*DATA FOR REVIEW*.
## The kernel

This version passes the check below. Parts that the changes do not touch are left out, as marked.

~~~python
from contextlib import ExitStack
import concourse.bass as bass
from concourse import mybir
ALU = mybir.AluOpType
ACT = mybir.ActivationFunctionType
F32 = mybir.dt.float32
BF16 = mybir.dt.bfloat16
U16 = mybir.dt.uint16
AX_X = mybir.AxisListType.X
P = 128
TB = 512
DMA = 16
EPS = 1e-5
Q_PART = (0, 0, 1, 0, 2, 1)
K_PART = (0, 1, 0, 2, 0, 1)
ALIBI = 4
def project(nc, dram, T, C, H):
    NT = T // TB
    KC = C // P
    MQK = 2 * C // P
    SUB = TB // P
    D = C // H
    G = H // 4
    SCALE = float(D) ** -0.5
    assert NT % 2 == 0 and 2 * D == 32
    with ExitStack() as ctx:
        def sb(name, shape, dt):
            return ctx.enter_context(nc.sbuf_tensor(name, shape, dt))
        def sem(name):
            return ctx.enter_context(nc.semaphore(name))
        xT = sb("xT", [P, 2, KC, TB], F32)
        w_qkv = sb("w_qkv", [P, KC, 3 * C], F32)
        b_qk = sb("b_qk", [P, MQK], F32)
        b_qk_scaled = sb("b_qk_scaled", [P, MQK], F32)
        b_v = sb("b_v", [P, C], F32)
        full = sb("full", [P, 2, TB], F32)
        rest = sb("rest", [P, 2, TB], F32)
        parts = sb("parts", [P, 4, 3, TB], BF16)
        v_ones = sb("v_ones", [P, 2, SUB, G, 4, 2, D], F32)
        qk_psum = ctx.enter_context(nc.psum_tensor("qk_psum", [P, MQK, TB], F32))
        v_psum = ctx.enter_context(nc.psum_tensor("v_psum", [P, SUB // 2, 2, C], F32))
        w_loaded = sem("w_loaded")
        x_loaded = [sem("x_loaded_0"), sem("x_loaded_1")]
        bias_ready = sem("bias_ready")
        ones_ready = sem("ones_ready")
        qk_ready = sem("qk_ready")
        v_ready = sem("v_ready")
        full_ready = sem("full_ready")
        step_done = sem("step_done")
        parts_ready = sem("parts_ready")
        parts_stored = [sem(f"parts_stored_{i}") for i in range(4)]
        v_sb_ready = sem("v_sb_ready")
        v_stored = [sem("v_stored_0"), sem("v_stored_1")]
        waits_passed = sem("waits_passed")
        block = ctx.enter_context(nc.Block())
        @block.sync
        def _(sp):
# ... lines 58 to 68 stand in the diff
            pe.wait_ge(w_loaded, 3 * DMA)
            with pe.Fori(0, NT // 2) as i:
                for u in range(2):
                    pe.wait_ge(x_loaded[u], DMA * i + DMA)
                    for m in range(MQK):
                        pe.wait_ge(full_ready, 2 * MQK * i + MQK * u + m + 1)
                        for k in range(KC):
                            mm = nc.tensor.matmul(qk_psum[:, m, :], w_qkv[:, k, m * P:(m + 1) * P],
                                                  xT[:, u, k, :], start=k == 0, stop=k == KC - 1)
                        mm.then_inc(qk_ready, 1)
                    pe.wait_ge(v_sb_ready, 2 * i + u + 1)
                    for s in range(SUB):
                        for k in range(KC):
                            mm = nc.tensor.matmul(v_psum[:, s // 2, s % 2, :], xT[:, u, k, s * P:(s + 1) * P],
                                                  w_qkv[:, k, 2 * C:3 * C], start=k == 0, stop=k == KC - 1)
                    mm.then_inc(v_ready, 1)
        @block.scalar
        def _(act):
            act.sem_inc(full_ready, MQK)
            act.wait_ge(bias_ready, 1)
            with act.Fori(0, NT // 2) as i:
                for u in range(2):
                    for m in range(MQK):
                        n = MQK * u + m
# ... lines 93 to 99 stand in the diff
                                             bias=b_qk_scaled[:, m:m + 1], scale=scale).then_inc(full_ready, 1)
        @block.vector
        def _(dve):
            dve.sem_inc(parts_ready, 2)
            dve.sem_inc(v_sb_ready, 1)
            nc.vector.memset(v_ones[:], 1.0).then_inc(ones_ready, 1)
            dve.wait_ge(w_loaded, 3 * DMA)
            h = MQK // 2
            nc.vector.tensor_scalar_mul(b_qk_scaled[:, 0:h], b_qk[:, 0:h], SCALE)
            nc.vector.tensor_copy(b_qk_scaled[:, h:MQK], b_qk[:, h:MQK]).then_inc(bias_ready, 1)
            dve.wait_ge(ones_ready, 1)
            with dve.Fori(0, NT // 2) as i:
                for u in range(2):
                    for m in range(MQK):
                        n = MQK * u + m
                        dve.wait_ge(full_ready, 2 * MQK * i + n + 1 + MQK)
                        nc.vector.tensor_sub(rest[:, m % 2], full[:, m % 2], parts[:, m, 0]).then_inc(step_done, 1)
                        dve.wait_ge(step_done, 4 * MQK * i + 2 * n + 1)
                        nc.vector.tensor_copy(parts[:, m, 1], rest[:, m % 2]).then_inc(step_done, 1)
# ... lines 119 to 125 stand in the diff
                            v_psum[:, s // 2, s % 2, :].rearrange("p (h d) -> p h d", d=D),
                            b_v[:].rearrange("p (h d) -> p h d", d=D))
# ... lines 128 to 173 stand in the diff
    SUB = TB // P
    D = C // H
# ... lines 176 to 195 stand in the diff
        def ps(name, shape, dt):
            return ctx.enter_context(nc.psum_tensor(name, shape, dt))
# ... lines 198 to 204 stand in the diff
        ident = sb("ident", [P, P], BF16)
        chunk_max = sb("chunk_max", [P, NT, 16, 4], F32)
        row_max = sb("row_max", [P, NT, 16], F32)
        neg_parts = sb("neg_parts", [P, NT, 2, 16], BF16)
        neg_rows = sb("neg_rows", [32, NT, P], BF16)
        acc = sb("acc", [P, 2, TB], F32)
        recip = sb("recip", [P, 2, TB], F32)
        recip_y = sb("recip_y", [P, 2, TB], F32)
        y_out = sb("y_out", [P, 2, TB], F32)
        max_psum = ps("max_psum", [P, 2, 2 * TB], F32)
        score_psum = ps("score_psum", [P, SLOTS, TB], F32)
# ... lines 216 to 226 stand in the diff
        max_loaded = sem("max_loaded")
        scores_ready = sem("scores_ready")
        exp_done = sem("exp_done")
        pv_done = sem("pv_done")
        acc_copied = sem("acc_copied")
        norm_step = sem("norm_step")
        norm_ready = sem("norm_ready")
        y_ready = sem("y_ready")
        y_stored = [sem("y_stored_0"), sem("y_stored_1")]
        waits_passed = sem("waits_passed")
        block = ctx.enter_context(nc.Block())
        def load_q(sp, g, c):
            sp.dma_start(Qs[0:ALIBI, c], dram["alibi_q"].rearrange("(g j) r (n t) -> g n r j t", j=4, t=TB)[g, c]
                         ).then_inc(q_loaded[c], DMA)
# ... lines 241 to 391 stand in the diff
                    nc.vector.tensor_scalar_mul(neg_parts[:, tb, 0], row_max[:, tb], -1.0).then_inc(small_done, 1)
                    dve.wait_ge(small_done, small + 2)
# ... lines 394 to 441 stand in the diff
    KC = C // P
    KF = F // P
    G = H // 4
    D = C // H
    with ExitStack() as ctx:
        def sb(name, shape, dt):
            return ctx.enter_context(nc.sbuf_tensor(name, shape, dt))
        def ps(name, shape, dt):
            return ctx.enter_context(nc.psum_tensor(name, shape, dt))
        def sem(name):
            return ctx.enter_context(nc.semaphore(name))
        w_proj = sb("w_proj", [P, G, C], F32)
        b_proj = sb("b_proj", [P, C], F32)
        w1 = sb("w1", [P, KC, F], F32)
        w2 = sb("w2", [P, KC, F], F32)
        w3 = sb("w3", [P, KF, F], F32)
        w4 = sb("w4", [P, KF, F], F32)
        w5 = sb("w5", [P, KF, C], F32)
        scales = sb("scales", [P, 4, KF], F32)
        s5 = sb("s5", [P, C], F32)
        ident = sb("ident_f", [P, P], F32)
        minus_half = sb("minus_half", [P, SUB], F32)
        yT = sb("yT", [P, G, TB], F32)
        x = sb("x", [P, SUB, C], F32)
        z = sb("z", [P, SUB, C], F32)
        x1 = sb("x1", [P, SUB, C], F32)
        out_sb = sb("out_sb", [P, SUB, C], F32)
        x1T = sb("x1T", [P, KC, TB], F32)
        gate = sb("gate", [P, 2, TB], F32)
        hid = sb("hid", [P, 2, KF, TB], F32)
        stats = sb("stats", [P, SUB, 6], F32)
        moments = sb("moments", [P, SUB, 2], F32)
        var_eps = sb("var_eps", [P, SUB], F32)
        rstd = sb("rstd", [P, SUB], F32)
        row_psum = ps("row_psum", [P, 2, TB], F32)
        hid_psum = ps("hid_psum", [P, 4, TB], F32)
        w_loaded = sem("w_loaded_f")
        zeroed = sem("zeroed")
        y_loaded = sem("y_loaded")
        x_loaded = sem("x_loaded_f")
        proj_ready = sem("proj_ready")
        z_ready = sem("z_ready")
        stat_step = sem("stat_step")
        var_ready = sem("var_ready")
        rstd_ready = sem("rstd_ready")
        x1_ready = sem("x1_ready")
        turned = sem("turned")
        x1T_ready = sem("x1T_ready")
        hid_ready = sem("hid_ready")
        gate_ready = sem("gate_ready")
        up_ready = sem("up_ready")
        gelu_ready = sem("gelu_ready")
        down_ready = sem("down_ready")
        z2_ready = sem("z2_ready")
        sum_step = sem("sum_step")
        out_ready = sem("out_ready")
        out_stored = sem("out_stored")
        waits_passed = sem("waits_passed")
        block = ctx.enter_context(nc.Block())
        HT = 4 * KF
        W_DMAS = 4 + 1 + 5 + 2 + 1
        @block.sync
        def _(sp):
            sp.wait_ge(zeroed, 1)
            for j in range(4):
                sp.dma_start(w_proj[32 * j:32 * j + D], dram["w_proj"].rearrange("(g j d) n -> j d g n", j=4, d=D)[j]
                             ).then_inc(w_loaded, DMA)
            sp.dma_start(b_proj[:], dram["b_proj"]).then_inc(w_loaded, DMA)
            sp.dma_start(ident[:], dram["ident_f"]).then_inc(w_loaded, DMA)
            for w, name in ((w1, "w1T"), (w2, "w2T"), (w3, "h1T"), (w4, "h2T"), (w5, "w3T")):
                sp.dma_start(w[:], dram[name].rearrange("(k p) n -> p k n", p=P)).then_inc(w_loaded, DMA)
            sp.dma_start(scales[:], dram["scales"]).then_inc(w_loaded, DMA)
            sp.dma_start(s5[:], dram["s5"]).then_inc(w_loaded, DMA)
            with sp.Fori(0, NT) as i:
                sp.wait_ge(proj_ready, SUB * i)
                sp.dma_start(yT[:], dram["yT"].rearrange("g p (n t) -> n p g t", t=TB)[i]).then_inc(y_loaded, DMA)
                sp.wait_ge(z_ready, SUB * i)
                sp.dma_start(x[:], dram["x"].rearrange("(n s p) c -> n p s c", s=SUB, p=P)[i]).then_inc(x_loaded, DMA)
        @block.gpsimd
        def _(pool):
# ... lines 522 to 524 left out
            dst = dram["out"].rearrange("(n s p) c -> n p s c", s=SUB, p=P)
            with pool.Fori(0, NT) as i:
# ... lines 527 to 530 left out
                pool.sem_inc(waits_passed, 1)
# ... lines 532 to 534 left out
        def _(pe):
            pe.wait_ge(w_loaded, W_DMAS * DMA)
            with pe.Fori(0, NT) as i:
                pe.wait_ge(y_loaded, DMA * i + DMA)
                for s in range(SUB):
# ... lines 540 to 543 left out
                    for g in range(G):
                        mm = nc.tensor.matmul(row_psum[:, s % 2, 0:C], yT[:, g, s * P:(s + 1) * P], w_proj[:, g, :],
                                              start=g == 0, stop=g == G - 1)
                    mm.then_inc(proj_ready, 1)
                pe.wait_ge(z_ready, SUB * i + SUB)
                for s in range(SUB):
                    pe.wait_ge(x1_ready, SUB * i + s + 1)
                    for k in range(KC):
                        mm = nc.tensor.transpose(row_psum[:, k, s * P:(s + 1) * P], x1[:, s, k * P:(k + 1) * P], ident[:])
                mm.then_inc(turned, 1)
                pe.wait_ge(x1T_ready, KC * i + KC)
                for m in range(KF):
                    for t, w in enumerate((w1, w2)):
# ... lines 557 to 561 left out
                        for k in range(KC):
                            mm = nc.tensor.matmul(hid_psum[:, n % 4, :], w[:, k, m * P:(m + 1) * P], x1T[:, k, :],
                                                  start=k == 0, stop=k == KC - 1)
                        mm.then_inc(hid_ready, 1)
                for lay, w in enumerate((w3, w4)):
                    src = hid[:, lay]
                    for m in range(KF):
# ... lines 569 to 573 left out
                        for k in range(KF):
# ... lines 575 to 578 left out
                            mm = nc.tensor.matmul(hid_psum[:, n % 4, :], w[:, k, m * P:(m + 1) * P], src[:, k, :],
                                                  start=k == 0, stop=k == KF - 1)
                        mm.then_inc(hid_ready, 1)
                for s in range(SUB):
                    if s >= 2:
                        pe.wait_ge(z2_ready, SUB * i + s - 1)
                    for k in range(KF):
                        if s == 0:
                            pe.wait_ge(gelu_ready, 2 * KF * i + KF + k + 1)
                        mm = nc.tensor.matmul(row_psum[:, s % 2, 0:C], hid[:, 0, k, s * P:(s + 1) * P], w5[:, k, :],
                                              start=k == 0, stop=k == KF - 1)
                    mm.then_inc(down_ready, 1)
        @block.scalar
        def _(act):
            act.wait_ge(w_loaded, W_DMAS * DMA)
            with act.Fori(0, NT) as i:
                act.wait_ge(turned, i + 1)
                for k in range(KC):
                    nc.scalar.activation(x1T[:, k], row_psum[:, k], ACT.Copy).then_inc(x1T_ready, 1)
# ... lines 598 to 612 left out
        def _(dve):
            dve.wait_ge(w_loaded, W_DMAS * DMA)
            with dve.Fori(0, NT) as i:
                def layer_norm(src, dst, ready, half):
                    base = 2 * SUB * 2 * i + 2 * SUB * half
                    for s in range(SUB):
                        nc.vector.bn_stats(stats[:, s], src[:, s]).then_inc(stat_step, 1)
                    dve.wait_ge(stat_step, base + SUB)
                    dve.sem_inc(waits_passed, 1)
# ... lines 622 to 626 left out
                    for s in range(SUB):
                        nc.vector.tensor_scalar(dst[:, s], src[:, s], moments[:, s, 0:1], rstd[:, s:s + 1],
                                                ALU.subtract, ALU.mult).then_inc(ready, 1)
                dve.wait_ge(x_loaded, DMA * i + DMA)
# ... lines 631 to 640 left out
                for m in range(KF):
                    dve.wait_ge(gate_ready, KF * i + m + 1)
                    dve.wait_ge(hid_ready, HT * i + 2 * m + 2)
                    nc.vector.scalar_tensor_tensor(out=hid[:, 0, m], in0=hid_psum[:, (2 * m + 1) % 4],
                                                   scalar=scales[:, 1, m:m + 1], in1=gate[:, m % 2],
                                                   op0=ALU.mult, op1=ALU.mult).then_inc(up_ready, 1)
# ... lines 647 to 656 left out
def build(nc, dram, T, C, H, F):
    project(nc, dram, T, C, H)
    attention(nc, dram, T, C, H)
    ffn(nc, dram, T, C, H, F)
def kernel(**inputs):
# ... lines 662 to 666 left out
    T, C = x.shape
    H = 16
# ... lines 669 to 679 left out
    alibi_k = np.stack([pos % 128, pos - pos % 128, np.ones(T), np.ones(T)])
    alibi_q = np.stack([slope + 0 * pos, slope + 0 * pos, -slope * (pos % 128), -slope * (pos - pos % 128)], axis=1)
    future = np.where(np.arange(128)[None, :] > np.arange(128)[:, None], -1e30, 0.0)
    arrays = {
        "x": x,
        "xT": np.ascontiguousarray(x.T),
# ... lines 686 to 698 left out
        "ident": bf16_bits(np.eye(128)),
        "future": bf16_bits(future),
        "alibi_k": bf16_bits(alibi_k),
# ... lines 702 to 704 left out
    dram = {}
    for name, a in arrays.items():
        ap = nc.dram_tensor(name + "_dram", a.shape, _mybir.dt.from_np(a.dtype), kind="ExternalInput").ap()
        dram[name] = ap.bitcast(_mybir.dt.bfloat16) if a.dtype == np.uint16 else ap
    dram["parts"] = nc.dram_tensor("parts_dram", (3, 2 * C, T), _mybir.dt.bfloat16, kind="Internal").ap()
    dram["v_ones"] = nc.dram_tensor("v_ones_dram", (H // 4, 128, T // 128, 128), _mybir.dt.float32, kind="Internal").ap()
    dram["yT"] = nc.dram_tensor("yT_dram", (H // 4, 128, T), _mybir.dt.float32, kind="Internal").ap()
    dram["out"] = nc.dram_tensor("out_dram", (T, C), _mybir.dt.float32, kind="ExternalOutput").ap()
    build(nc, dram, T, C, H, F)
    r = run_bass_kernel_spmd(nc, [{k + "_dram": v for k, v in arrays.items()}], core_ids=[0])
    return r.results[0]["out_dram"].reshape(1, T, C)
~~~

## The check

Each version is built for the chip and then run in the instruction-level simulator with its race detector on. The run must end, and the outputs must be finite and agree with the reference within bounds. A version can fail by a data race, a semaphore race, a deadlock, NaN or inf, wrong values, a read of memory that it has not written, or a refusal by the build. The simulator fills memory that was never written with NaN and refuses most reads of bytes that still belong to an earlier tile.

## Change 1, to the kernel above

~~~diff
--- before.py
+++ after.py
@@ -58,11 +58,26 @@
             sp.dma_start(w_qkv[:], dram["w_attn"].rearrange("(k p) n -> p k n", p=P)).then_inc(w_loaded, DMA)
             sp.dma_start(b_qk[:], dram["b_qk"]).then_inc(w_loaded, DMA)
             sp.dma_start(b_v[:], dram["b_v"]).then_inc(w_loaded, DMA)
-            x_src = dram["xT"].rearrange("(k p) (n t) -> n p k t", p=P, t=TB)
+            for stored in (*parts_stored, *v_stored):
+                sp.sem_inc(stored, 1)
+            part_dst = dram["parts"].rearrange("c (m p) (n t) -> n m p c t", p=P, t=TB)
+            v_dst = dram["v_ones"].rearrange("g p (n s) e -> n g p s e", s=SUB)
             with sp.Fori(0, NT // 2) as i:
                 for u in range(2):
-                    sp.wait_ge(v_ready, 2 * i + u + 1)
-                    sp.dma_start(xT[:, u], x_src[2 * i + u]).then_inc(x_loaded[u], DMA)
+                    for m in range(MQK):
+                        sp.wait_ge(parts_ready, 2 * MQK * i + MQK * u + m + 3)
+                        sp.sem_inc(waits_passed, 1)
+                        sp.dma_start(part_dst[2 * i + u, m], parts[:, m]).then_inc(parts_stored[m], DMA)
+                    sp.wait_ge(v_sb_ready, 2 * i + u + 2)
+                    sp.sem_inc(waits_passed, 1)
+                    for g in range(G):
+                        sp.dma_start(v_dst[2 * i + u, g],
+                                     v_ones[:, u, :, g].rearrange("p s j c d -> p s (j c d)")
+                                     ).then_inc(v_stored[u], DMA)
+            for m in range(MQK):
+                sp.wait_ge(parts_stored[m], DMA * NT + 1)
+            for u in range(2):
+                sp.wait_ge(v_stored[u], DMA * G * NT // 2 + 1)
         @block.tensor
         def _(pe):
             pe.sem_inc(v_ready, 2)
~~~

*WHAT YOU NEED TO DO*. Exact lines only, please: output the listing from the first line to the line with "3 * C], F32)", both included.

*ANSWER TO THIS PROBLEM*.
## The kernel

This version passes the check below. Parts that the changes do not touch are left out, as marked.

~~~python
from contextlib import ExitStack
import concourse.bass as bass
from concourse import mybir
ALU = mybir.AluOpType
ACT = mybir.ActivationFunctionType
F32 = mybir.dt.float32
BF16 = mybir.dt.bfloat16
U16 = mybir.dt.uint16
AX_X = mybir.AxisListType.X
P = 128
TB = 512
DMA = 16
EPS = 1e-5
Q_PART = (0, 0, 1, 0, 2, 1)
K_PART = (0, 1, 0, 2, 0, 1)
ALIBI = 4
def project(nc, dram, T, C, H):
    NT = T // TB
    KC = C // P
    MQK = 2 * C // P
    SUB = TB // P
    D = C // H
    G = H // 4
    SCALE = float(D) ** -0.5
    assert NT % 2 == 0 and 2 * D == 32
    with ExitStack() as ctx:
        def sb(name, shape, dt):
            return ctx.enter_context(nc.sbuf_tensor(name, shape, dt))
        def sem(name):
            return ctx.enter_context(nc.semaphore(name))
        xT = sb("xT", [P, 2, KC, TB], F32)
        w_qkv = sb("w_qkv", [P, KC, 3 * C], F32)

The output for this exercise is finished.